# WORK INSTRUCTIONS
Nothing but the lines from the one containing "The trace in" through the end of the material should be restated, and each exactly.

_ _ _

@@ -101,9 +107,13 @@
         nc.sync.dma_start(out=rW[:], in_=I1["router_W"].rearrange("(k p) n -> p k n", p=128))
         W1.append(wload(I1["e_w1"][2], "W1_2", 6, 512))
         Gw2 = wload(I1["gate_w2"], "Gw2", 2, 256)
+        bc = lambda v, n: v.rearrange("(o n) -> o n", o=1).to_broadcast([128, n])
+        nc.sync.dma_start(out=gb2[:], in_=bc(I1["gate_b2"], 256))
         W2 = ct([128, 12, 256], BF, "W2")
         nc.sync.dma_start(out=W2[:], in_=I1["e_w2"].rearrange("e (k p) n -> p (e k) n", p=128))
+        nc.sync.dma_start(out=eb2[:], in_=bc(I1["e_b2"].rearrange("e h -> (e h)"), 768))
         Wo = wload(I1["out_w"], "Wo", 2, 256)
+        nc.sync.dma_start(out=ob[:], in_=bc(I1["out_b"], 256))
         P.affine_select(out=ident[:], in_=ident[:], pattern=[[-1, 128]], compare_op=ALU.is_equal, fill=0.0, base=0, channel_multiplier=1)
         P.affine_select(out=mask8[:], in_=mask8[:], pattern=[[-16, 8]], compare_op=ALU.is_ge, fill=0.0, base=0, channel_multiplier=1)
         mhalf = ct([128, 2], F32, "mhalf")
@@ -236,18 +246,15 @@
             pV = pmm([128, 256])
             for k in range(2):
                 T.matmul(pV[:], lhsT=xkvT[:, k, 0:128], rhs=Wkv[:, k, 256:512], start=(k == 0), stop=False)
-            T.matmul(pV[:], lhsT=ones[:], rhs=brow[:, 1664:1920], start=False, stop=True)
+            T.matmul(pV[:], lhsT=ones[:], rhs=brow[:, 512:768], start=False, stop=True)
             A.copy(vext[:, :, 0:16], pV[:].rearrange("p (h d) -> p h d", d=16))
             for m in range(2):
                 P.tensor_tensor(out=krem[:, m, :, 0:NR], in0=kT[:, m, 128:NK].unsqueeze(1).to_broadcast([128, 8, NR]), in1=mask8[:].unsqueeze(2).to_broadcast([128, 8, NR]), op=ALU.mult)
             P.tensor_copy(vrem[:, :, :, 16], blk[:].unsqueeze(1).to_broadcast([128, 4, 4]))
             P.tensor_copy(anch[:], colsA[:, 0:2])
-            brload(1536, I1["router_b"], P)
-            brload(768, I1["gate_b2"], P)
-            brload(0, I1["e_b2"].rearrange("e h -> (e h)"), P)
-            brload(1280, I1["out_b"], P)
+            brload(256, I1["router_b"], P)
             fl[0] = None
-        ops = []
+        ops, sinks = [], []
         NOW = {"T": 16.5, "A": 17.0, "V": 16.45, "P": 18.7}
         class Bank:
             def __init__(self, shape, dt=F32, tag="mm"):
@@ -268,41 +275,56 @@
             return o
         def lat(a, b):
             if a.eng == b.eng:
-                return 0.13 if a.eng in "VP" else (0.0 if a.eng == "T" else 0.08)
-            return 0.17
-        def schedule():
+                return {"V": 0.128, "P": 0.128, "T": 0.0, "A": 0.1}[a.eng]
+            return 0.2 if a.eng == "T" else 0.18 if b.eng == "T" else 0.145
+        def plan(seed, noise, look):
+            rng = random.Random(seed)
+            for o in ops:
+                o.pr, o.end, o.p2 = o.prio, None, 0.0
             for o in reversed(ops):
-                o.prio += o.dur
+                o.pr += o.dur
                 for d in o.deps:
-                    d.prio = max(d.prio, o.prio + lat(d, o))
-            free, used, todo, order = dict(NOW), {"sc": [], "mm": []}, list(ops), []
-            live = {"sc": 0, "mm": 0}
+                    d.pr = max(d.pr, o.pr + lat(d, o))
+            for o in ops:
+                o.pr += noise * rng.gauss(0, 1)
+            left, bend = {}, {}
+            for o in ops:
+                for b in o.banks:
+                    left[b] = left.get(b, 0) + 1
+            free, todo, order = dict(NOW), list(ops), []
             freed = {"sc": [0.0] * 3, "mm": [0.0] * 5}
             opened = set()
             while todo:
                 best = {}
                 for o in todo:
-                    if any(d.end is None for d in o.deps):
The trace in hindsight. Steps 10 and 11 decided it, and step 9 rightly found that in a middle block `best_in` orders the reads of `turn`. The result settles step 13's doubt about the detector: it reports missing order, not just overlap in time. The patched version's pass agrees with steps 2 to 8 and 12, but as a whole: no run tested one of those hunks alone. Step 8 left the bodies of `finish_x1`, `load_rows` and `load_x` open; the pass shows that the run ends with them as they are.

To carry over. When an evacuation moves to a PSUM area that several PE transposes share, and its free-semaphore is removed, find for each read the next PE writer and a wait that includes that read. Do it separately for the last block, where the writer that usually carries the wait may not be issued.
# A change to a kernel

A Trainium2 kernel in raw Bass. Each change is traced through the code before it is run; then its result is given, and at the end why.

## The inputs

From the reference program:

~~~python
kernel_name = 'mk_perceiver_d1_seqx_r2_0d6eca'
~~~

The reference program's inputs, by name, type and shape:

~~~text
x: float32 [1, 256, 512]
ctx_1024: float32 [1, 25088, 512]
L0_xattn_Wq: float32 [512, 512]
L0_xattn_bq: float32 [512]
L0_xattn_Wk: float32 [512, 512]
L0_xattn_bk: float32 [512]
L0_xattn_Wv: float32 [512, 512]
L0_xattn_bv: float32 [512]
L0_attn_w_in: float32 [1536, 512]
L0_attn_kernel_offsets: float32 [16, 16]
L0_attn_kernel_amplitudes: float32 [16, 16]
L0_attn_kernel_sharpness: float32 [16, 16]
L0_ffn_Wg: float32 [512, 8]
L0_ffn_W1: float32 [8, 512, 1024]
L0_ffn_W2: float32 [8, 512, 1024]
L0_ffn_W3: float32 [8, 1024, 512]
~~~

_ _ _

# OUTPUT OF THE EXERCISE
The trace in hindsight. Steps 10 and 11 decided it, and step 9 rightly found that in a middle block `best_in` orders the reads of `turn`. The result settles step 13's doubt about the detector: it reports missing order, not just overlap in time. The patched version's pass agrees with steps 2 to 8 and 12, but as a whole: no run tested one of those hunks alone. Step 8 left the bodies of `finish_x1`, `load_rows` and `load_x` open; the pass shows that the run ends with them as they are.

To carry over. When an evacuation moves to a PSUM area that several PE transposes share, and its free-semaphore is removed, find for each read the next PE writer and a wait that includes that read. Do it separately for the last block, where the writer that usually carries the wait may not be issued.
# A change to a kernel

A Trainium2 kernel in raw Bass. Each change is traced through the code before it is run; then its result is given, and at the end why.

## The inputs

From the reference program:

~~~python
kernel_name = 'mk_perceiver_d1_seqx_r2_0d6eca'
~~~

The reference program's inputs, by name, type and shape:

~~~text
x: float32 [1, 256, 512]
ctx_1024: float32 [1, 25088, 512]
L0_xattn_Wq: float32 [512, 512]
L0_xattn_bq: float32 [512]
L0_xattn_Wk: float32 [512, 512]
L0_xattn_bk: float32 [512]
L0_xattn_Wv: float32 [512, 512]
L0_xattn_bv: float32 [512]
L0_attn_w_in: float32 [1536, 512]
L0_attn_kernel_offsets: float32 [16, 16]
L0_attn_kernel_amplitudes: float32 [16, 16]
L0_attn_kernel_sharpness: float32 [16, 16]
L0_ffn_Wg: float32 [512, 8]
L0_ffn_W1: float32 [8, 512, 1024]
L0_ffn_W2: float32 [8, 512, 1024]
L0_ffn_W3: float32 [8, 1024, 512]
~~~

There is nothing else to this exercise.